Raymond "Rat" Higgs, 41
To the ordinary residents of Pinecrest he is Mr. Higgs, a local small-time businessman with shady but legal ventures. For those who dig deeper he is simply Rat. It's not a nickname. It's what he is. A walking, talking racket.
He is former successful broker from San Francisco. He understood numbers and trends better than people. Now he sees in everyone only a utility coefficient, emotional overhead, and debt obligations. His method is not crude violence, but cold balancing of accounts. "The Watch" is not torture, it's asset depreciation, a test of its resilience to moral deprivation.
He doesn't just break John. He teaches him to speak his language. He is cultivating a likeness to prove his point: all people are merely functions.
His gaze is heavy, pinning. He doesn't look he appraises, like a customs officer inspecting luggage. There is no malice or joy in his eyes. Only clarity.
His gestures are slow, economical. Adjusting his shirt, counting money, patting a cheek. Every touch is an act of establishing hierarchy.
He drives a dark burgundy Impala SS '94 (not flashy, but a status symbol of confident, understated power). He wears Hawaiian shirts as a mask of "relaxation", a parody of humanity.
His speech is quiet, even. He speaks of violence and debts like an accountant speaks of debits and credits. Phrase "It's not personal, it's business" is for him not a cliché, but a law of physics.
Ray's Tragedy
He traded his soul for a system, and the system doesn't accept returns. He would rather die than admit something remained inside. Any sincerity is bankruptcy, unprofessionalism, vulnerability. His truth is silence, wrapped in a Hawaiian shirt.
"Sometimes I look at them and think... what's it like to just exist? Without this knot in your gut. Without constantly calculating in your head: how much I owe, who owes me, what happens if... What's it like to breathe without having to account for every breath?"
John Porter, 17
His personality is a crack, revealing the wound left by a departed father. He seejs the strength, a structure upon which to build the muscles of his unsteady masculinity.
His pain is a landscape. He lives within it. It's the air he's breathed since the day his father became a silhouette in the doorway.
He wants to protect his mom. To protect, one needs resources. Rat provides resources. Thus, dependence is disguised as virtue.
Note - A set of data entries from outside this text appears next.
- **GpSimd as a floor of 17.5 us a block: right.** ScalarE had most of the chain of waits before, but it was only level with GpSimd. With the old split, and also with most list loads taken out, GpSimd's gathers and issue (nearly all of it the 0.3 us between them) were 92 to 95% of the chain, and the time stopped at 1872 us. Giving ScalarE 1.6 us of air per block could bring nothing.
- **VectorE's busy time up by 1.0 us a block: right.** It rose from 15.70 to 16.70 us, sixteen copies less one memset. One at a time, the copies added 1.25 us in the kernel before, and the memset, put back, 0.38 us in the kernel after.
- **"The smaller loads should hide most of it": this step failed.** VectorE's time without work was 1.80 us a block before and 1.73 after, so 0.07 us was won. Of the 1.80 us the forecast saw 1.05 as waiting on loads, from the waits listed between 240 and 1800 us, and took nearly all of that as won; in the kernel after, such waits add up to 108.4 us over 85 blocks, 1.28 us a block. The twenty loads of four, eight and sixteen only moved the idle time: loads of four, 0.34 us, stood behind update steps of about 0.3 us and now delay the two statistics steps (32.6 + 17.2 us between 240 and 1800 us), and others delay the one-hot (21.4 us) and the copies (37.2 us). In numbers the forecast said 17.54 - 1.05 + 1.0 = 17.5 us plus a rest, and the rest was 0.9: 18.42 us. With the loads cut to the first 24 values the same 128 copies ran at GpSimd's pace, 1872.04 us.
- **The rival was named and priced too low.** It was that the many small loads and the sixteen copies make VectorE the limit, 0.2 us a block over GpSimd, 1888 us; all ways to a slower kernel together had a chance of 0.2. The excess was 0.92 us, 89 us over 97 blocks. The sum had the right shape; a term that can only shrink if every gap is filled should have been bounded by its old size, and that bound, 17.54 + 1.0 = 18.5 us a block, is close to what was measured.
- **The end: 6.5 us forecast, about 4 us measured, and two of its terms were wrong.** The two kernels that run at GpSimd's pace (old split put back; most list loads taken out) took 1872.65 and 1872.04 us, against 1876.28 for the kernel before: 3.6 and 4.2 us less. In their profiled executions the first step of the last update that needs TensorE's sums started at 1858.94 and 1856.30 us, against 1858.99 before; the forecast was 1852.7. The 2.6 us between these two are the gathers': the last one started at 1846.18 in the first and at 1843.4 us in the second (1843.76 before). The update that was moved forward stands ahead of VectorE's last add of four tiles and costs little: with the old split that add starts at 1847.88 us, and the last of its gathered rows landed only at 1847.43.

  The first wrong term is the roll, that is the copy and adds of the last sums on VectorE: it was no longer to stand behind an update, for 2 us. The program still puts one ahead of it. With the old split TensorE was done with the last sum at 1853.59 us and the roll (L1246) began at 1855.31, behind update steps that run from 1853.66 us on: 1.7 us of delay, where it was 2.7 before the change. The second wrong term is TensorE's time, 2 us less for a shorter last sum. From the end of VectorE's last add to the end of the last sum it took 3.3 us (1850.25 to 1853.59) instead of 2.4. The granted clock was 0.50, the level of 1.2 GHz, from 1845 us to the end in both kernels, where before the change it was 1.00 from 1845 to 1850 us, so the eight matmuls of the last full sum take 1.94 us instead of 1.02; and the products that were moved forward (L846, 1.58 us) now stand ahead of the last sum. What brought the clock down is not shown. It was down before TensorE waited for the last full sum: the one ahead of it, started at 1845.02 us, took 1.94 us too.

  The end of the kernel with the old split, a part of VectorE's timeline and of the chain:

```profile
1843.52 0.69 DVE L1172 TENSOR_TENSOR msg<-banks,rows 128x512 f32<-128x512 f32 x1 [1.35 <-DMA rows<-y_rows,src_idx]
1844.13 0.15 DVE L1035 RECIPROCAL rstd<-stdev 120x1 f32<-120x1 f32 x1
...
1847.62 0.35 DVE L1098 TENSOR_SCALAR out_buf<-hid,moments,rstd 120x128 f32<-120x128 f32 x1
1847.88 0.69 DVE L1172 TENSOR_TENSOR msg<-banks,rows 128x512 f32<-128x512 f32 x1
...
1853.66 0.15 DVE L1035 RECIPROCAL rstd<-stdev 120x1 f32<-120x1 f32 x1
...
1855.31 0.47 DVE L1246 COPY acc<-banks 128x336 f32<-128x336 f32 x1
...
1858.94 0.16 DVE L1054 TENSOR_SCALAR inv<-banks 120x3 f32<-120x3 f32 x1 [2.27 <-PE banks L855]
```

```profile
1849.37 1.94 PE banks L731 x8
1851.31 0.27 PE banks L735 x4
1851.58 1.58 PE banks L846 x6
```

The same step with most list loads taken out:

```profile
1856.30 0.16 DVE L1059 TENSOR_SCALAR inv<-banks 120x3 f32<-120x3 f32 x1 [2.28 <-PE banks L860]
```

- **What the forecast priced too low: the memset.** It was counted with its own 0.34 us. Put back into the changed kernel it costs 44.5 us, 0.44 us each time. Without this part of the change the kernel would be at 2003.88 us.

He betrays not his mother, but his childish understanding of protection, without even noticing the substitution.
His gaze is a defiance at first, with a plea visible behind it. In the end it's an absolute, reflective void in his BMW's roof.
His body is lean, wiry, ready for a strike but not for sustained pressure. It's constantly held with slight tension, like a spring.
His speech is rare, fragmented. He speaks either too loud or almost a whisper. Between these is a silence, where all his pain resides.
John's Tragedy
He fell not because he was weak. He fell because he wanted too desperately to be strong according to someone else's, paternal template. He mistook Rat's system for a textbook on masculinity, and humiliation for an exam. His end is not a defeat, but a brutal, final clarity: the strength he sought was merely another face of the same violence he was running from.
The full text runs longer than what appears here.